同作の大成功によってスター俳優になったスタローンは、『ロッキー2』『ロッキー3』『ロッキー4/炎の友情』とリングで戦い続け、製作費と興行収入は膨れあがっていった。その一方で作品の評価が下降線を描いていったのも事実だ。

「俺と戦った時のお前は“虎の眼”をしていた」

『ロッキー3』でアポロがロッキーに語るこうしたセリフは、スタローンによる自分への問いかけだったかもしれない。かくして完結篇として構想された『ロッキー5/最後のドラマ』でスタローンはロッキーにフィラデルフィアの街角で若手ボクサーとストリート・ファイトをさせた。原点回帰だ。だがこの決着は観客に支持されないまま、シリーズは幕を閉じることになる。普通の人間ならここで諦めるところだろう。

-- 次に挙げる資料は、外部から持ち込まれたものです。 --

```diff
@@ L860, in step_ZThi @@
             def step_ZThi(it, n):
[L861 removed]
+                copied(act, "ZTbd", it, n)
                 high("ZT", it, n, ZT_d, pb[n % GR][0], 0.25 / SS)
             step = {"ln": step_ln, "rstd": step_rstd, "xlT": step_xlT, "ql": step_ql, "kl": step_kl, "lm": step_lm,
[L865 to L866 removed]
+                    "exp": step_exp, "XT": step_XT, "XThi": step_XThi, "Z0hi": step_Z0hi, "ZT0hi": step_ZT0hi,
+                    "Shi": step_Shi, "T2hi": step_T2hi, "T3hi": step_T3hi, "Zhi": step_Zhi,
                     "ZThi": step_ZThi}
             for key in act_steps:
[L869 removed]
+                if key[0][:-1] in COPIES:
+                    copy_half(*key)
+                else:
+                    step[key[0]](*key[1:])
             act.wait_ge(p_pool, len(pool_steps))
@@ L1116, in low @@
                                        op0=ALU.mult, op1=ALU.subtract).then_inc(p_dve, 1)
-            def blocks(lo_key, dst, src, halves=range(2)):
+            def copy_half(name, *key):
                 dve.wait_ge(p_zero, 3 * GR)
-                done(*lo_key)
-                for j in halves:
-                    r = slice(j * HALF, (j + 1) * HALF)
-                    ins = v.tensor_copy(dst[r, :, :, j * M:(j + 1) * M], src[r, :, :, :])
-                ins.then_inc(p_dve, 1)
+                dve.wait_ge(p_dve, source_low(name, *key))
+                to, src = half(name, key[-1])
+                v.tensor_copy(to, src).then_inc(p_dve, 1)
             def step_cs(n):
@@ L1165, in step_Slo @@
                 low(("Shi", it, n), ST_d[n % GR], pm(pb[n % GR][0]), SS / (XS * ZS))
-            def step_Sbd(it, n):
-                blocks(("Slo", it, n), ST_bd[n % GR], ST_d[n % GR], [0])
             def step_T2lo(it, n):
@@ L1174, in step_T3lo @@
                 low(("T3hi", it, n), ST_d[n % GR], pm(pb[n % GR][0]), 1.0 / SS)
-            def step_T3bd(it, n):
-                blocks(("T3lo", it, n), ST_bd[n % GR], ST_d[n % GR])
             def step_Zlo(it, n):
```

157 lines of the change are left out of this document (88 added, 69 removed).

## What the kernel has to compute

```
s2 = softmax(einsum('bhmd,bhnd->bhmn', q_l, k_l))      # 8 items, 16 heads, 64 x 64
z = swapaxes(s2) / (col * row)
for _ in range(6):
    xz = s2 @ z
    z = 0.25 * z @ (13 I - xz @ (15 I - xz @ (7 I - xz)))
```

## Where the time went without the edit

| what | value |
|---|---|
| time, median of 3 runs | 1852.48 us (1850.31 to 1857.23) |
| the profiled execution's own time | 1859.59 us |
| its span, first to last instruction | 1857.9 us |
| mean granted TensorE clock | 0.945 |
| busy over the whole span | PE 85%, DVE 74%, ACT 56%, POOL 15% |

しかしスタローンは諦めなかった。26年後の『ロッキー・ザ・ファイナル』で老齢にさしかかったロッキーに第一作と同じような練習やファイトをさせることによって、別の原点回帰を行なわせたのだ。結果、同作は執念が生んだ偉大なる完結編として絶賛された。

これで終わり。誰もがそう思って久しかった頃、スピンオフ作『クリード チャンプを継ぐ男』への出演がスタローンの魂に再び火を付けた。『ロッキー3』のラストでは描かれなかったロッキーとアポロふたりだけの試合の結果を重要なモチーフに掲げた同作の成功は、彼に正統な評価を得られなかった過去作のリベンジを行うアイデアをもたらしたのだ。

かくしてスタローンが脚本家に復帰した『クリード 炎の宿敵』は、『ロッキー4/炎の友情』の後日談をベースにしながら、『ロッキー2』における妻の出産や『ロッキー3』における持久戦に弱いライバルの存在など、過去作のモチーフを積極的にリサイクル。加えて『クリード』では影が薄かったロッキー・ジュニアまで再登場、『ロッキー・ザ・ファイナル』で十分に書き込めなかった父子の物語にケリをつけている。この傑作によって、ロッキーシリーズの全作品は映画ファンに肯定されるものになった。

スタローンがインタビューで「『クリード 炎の宿敵』の続編が製作されてもロッキーは登場しないだろう」で語っているのは、<やれるまでやる>を貫いてやり遂げた自分に達成感を感じているからにちがいない……いや、またやる気になっても、それはそれでオッケーなんだけど。